● **GIVEN DATA**:
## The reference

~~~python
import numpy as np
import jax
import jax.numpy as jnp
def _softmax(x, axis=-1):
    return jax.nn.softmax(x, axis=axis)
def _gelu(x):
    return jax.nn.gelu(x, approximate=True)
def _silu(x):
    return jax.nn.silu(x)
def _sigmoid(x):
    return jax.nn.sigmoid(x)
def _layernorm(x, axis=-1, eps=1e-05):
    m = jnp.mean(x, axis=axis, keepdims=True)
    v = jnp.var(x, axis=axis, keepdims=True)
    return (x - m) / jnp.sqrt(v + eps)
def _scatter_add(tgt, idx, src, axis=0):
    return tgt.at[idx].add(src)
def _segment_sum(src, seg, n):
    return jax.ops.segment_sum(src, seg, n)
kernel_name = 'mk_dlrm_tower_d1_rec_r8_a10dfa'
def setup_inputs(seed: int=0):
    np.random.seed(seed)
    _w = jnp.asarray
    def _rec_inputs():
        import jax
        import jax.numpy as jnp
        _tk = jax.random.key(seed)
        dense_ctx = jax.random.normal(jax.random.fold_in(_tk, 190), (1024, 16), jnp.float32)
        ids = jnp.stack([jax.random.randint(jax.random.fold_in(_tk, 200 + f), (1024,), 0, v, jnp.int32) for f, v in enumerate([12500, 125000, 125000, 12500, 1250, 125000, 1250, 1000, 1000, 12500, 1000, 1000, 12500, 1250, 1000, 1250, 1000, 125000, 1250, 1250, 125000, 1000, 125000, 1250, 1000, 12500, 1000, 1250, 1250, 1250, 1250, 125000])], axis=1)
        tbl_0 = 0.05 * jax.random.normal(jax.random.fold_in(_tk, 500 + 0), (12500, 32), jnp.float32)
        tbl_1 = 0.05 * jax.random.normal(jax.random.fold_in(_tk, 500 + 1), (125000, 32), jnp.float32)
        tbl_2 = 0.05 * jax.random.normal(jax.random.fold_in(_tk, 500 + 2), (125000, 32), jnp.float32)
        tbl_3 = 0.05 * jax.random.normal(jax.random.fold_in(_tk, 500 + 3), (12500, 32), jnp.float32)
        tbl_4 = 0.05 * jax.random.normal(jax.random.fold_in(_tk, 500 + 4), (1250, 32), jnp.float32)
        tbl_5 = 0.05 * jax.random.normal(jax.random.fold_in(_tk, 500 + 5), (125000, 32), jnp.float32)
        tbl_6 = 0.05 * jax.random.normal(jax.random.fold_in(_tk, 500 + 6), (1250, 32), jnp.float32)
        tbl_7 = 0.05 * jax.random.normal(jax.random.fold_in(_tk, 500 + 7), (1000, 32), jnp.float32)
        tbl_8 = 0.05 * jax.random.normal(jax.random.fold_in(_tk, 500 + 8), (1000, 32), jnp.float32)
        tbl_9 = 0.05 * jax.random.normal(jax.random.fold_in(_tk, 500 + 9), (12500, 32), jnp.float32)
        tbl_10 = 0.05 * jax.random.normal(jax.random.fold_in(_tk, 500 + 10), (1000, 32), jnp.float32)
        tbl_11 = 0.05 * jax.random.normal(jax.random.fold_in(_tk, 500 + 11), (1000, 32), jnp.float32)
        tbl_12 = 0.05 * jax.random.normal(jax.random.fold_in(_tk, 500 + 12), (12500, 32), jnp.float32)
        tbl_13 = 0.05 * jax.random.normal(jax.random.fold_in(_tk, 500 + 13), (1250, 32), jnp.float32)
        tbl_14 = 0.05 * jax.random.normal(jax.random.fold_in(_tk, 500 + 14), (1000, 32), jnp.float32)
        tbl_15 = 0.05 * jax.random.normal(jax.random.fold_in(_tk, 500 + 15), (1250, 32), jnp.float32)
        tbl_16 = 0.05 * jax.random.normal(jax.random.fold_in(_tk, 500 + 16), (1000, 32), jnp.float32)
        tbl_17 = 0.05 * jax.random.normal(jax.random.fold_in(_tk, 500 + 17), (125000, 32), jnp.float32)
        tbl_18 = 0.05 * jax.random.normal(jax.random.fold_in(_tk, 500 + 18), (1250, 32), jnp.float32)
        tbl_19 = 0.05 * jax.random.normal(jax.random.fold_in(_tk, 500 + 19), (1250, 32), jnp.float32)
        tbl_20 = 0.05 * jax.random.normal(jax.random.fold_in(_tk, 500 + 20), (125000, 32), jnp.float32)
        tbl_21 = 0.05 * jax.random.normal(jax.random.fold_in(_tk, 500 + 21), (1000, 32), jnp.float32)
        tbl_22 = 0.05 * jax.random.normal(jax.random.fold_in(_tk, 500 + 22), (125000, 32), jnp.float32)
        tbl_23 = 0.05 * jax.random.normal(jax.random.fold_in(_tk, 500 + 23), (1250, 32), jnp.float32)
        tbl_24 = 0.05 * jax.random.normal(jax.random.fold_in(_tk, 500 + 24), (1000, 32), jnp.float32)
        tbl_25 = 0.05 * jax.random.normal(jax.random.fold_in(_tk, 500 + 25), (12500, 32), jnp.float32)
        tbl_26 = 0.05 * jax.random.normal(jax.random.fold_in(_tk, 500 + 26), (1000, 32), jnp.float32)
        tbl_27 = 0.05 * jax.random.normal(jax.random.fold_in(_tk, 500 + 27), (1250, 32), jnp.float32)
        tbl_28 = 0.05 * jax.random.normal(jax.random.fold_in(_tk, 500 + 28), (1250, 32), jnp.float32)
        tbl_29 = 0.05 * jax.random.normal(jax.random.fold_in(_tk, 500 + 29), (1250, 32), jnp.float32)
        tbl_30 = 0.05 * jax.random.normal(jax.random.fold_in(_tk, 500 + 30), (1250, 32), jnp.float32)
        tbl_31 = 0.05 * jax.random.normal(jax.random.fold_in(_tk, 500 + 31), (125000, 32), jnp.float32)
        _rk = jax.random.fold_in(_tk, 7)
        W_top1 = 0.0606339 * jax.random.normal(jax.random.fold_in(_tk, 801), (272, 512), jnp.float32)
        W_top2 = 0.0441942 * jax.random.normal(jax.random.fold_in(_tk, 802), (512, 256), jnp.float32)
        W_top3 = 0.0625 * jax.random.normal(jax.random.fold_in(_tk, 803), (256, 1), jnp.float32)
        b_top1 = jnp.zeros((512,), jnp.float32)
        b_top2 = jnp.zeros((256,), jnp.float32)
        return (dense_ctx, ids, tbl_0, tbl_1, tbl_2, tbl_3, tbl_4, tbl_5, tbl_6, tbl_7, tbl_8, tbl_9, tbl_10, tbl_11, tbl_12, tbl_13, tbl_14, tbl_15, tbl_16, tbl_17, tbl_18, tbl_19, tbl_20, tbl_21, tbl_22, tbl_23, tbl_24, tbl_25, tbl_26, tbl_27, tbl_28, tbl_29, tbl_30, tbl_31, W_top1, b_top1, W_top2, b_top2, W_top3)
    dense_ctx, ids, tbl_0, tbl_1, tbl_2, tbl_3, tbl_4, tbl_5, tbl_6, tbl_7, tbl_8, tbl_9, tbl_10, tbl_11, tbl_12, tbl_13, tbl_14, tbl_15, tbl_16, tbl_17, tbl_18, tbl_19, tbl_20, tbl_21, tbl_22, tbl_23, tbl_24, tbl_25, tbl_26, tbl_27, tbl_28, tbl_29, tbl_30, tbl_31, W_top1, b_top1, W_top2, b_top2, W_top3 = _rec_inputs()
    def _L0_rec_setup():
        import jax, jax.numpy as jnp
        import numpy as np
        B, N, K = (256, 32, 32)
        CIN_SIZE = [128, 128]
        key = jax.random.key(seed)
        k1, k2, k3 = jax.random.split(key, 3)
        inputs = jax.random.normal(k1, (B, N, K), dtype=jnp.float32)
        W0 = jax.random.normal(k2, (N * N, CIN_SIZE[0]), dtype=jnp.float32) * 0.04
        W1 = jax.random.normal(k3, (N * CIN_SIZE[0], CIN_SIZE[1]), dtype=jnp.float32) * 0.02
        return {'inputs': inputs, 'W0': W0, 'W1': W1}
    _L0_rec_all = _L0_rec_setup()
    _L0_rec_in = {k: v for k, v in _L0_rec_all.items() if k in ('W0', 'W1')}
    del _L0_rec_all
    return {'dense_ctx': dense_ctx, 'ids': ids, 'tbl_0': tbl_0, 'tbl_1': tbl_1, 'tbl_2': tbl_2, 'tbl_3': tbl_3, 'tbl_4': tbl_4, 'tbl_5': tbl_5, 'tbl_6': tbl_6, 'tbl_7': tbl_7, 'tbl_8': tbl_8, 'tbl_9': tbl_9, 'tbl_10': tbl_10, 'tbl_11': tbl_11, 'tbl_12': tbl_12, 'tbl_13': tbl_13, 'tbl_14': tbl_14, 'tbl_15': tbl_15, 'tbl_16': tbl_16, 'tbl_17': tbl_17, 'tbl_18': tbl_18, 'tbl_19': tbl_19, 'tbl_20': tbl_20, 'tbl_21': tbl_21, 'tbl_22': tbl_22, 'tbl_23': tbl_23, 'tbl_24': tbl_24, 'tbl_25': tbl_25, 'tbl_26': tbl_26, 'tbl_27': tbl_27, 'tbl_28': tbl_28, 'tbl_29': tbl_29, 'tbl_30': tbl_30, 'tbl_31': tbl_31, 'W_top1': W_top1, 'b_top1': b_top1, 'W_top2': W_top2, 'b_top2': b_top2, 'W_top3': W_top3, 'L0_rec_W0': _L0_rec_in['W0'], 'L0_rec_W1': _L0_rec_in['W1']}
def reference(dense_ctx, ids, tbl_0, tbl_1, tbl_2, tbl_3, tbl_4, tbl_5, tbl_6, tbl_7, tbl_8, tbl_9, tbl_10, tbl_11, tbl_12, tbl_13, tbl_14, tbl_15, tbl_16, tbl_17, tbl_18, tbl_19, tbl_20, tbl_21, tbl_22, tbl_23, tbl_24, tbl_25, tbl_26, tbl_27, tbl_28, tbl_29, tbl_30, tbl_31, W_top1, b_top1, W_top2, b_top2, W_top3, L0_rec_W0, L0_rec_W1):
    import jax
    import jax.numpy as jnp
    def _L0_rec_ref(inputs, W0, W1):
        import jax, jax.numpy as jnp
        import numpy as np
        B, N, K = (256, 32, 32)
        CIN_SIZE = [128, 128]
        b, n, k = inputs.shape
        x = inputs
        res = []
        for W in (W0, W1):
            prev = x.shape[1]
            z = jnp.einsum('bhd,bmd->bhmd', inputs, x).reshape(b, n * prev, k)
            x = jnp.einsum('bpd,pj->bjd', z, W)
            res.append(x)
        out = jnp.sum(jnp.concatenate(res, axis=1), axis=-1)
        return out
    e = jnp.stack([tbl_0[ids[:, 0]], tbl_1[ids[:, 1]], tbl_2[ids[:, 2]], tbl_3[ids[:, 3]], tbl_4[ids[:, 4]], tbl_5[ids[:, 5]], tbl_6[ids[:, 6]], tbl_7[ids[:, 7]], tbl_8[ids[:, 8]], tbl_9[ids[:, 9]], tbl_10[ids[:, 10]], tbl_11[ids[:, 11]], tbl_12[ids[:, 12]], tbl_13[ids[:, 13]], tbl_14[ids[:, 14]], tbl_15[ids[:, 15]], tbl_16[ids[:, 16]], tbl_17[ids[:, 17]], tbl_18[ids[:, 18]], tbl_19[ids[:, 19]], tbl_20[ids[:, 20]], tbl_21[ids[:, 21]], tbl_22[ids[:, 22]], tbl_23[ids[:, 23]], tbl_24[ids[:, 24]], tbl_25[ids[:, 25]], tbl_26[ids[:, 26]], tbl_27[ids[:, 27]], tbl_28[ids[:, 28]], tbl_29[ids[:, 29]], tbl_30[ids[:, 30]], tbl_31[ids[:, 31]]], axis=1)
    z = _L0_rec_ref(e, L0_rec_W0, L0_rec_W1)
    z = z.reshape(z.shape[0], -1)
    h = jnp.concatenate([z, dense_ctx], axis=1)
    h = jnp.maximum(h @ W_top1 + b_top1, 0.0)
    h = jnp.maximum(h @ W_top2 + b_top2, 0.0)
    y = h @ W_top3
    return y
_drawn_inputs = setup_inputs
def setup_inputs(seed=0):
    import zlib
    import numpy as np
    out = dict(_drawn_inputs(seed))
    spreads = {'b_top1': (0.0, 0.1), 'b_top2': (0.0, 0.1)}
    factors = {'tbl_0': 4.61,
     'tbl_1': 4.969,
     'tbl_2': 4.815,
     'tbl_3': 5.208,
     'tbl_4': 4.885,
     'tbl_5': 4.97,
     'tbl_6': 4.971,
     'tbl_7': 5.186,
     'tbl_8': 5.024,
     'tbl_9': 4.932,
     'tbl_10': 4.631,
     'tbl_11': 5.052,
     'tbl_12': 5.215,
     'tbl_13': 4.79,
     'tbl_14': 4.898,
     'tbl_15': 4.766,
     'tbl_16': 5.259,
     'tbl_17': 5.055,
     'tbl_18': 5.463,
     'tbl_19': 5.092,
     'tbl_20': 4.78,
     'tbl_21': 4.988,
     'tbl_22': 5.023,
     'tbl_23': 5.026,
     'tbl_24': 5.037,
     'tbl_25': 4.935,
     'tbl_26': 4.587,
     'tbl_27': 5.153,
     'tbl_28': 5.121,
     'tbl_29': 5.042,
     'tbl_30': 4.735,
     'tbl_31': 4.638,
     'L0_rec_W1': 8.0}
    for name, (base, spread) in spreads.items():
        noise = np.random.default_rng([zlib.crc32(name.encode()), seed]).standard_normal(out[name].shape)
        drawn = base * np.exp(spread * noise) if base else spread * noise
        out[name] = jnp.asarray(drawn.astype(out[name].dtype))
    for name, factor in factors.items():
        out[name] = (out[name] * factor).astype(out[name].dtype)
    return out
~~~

● **WORK ITEM**:
Everything from the first line of the records through the line containing "tbl_0 = 0.05" is to be set down exactly, while later lines are left out.

● **RESULT**:
## The reference

~~~python
import numpy as np
import jax
import jax.numpy as jnp
def _softmax(x, axis=-1):
    return jax.nn.softmax(x, axis=axis)
def _gelu(x):
    return jax.nn.gelu(x, approximate=True)
def _silu(x):
    return jax.nn.silu(x)
def _sigmoid(x):
    return jax.nn.sigmoid(x)
def _layernorm(x, axis=-1, eps=1e-05):
    m = jnp.mean(x, axis=axis, keepdims=True)
    v = jnp.var(x, axis=axis, keepdims=True)
    return (x - m) / jnp.sqrt(v + eps)
def _scatter_add(tgt, idx, src, axis=0):
    return tgt.at[idx].add(src)
def _segment_sum(src, seg, n):
    return jax.ops.segment_sum(src, seg, n)
kernel_name = 'mk_dlrm_tower_d1_rec_r8_a10dfa'
def setup_inputs(seed: int=0):
    np.random.seed(seed)
    _w = jnp.asarray
    def _rec_inputs():
        import jax
        import jax.numpy as jnp
        _tk = jax.random.key(seed)
        dense_ctx = jax.random.normal(jax.random.fold_in(_tk, 190), (1024, 16), jnp.float32)
        ids = jnp.stack([jax.random.randint(jax.random.fold_in(_tk, 200 + f), (1024,), 0, v, jnp.int32) for f, v in enumerate([12500, 125000, 125000, 12500, 1250, 125000, 1250, 1000, 1000, 12500, 1000, 1000, 12500, 1250, 1000, 1250, 1000, 125000, 1250, 1250, 125000, 1000, 125000, 1250, 1000, 12500, 1000, 1250, 1250, 1250, 1250, 125000])], axis=1)
        tbl_0 = 0.05 * jax.random.normal(jax.random.fold_in(_tk, 500 + 0), (12500, 32), jnp.float32)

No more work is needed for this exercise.